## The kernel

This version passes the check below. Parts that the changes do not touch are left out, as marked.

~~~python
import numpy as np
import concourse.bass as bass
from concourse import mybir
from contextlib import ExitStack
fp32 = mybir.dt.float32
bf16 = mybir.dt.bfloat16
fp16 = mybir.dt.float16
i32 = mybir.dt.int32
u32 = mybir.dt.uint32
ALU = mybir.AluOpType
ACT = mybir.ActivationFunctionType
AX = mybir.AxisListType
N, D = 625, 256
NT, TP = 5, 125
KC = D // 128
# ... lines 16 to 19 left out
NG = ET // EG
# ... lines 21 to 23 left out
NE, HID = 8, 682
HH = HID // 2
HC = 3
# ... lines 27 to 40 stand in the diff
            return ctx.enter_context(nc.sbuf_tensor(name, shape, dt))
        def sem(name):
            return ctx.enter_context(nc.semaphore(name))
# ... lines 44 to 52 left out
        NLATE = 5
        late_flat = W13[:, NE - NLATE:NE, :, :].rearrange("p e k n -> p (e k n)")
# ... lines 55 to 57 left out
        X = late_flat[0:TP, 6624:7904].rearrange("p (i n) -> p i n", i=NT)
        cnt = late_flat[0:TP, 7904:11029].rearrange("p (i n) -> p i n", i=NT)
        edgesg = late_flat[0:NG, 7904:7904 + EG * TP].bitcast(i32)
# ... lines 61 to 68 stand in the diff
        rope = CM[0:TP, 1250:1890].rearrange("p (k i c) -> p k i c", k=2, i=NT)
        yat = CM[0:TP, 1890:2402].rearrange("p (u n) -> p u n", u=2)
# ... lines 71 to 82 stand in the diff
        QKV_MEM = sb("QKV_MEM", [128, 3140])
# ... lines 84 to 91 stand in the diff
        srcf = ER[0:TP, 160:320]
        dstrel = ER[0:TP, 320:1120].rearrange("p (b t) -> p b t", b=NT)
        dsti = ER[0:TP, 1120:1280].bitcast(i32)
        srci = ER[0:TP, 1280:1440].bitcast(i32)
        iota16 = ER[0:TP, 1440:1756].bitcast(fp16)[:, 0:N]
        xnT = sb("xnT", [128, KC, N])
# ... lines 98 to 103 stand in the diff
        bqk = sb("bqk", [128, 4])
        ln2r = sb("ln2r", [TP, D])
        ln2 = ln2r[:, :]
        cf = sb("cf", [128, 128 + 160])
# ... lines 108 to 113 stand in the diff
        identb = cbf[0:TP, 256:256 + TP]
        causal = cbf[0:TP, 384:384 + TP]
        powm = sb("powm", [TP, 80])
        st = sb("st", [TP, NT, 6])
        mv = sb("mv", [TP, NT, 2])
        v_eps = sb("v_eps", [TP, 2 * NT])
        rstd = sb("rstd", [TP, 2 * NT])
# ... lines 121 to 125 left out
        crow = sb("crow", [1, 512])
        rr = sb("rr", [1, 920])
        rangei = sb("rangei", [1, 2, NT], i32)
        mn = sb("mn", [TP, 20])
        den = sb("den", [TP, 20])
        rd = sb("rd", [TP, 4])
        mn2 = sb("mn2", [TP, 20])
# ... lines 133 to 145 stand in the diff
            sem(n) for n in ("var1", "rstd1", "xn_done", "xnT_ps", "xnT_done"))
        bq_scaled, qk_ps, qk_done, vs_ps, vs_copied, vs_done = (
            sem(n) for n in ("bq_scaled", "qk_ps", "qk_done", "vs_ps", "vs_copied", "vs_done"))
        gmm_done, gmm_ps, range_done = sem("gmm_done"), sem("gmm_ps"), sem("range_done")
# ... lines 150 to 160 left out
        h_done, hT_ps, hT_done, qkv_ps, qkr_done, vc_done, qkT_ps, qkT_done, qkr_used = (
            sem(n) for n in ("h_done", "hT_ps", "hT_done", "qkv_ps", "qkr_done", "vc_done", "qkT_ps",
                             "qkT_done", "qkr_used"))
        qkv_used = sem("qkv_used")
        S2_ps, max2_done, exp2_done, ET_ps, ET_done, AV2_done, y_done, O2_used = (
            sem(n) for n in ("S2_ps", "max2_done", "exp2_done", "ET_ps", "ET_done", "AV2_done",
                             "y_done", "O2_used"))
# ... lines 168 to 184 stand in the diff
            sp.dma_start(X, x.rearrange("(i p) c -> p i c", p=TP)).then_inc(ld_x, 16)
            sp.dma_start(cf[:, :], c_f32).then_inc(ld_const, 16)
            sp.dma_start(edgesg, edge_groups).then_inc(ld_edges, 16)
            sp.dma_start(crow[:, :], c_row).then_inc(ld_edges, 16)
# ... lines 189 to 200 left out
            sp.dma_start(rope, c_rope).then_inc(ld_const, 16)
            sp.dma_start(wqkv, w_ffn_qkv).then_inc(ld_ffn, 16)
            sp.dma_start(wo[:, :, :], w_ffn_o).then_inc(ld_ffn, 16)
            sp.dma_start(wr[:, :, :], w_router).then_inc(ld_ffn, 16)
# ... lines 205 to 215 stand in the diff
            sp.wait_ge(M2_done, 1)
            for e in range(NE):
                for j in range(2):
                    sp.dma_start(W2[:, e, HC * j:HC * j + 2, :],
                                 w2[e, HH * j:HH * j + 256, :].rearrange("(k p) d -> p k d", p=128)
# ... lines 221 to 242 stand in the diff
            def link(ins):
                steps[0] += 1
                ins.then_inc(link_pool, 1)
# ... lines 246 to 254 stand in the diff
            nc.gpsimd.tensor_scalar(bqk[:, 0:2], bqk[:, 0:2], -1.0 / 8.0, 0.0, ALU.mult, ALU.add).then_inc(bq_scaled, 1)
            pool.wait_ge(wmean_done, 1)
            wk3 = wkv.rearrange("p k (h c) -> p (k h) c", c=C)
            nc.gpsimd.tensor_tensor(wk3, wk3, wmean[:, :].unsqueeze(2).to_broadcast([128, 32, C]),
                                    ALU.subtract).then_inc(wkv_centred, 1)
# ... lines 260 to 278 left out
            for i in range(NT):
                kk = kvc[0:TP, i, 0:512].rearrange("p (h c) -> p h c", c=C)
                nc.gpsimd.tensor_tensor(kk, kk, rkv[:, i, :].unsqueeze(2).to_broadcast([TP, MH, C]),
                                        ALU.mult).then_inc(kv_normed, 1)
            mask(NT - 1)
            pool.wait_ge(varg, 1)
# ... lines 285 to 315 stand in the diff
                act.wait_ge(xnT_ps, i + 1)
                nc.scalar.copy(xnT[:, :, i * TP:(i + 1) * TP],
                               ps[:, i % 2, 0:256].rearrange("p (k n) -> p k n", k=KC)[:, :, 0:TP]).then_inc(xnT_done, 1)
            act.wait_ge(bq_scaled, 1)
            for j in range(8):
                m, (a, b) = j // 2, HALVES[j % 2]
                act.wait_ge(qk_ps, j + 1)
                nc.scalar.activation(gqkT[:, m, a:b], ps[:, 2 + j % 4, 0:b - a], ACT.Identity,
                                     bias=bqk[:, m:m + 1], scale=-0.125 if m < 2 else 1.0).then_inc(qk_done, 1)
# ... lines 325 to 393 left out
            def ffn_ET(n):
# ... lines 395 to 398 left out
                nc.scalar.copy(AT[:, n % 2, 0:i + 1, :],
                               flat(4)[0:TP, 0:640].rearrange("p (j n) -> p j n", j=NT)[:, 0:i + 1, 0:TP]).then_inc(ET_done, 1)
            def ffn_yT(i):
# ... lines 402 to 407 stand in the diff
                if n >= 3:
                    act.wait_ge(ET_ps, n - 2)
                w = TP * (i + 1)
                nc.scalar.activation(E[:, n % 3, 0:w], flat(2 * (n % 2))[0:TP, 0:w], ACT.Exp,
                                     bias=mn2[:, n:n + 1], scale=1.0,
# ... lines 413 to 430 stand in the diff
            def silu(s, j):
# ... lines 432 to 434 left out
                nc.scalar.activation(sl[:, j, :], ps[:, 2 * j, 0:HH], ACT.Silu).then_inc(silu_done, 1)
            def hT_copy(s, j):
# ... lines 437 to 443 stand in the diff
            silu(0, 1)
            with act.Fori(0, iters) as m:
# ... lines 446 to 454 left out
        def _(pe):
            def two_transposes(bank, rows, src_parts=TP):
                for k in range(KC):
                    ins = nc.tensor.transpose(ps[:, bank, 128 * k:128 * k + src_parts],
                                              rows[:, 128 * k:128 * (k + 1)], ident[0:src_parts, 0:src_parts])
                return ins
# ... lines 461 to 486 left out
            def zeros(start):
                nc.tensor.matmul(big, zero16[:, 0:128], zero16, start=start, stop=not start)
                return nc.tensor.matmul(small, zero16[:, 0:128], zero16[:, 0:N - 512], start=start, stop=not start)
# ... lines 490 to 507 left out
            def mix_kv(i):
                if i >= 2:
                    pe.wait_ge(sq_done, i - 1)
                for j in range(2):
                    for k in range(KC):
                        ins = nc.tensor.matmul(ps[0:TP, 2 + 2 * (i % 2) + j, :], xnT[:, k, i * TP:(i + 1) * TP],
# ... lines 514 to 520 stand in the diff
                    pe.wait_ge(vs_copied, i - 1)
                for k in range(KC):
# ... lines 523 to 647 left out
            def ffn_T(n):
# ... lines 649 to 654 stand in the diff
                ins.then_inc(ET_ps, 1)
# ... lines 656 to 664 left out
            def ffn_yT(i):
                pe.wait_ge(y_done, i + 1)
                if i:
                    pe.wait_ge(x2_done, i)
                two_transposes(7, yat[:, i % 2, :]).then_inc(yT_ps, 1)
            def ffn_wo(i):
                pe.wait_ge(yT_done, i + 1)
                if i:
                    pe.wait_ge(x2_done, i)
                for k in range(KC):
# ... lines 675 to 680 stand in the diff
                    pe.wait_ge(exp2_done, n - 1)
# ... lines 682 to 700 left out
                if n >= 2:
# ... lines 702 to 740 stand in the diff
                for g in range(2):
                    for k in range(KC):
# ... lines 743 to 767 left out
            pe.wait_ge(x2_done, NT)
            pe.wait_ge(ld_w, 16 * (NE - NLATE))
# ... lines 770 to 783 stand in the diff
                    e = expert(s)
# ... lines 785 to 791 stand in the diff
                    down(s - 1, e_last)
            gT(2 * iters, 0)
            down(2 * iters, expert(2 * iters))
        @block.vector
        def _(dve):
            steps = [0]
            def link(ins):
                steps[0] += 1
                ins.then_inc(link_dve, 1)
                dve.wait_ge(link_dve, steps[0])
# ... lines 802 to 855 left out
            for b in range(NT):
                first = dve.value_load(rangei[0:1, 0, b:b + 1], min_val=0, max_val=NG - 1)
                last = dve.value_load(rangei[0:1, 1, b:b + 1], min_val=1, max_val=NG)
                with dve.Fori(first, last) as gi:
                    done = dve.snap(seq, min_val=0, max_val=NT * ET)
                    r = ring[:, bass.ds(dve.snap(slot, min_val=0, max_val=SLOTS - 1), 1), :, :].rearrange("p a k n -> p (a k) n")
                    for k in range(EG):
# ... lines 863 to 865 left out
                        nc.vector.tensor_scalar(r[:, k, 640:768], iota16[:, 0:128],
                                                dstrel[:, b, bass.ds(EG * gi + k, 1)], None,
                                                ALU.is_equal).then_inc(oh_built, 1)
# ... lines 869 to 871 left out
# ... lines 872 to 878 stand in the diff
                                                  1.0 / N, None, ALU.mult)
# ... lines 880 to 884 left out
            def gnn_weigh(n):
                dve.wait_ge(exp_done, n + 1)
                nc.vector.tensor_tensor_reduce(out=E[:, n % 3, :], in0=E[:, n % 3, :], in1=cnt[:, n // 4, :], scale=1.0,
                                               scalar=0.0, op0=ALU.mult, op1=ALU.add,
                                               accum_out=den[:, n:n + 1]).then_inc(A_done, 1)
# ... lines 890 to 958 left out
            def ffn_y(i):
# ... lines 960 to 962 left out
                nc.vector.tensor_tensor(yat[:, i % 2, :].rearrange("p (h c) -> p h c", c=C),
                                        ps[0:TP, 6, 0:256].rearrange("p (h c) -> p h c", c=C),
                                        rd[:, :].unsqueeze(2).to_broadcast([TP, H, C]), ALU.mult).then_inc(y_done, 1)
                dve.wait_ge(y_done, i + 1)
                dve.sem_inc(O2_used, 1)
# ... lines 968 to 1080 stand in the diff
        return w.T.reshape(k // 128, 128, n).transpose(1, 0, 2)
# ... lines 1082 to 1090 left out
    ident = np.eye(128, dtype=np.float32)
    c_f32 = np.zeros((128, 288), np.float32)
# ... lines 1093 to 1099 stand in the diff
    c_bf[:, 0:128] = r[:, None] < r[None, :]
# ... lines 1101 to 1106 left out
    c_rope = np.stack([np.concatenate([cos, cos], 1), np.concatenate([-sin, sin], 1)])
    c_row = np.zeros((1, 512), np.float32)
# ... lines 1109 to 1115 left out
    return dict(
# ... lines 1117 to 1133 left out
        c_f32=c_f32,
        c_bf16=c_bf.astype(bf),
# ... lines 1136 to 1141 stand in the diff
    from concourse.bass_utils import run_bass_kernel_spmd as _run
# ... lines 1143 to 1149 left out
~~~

# EXERCISE DIRECTIONS
Everything from the line with "# ... lines 413 to 430 stand in the diff" through the line with "ins = nc.tensor.transpose(ps[:, bank, 128" in the listing above must be retyped exactly, with nothing added.

# ANSWER TO THE PROBLEM
# ... lines 413 to 430 stand in the diff
            def silu(s, j):
# ... lines 432 to 434 left out
                nc.scalar.activation(sl[:, j, :], ps[:, 2 * j, 0:HH], ACT.Silu).then_inc(silu_done, 1)
            def hT_copy(s, j):
# ... lines 437 to 443 stand in the diff
            silu(0, 1)
            with act.Fori(0, iters) as m:
# ... lines 446 to 454 left out
        def _(pe):
            def two_transposes(bank, rows, src_parts=TP):
                for k in range(KC):
                    ins = nc.tensor.transpose(ps[:, bank, 128 * k:128 * k + src_parts],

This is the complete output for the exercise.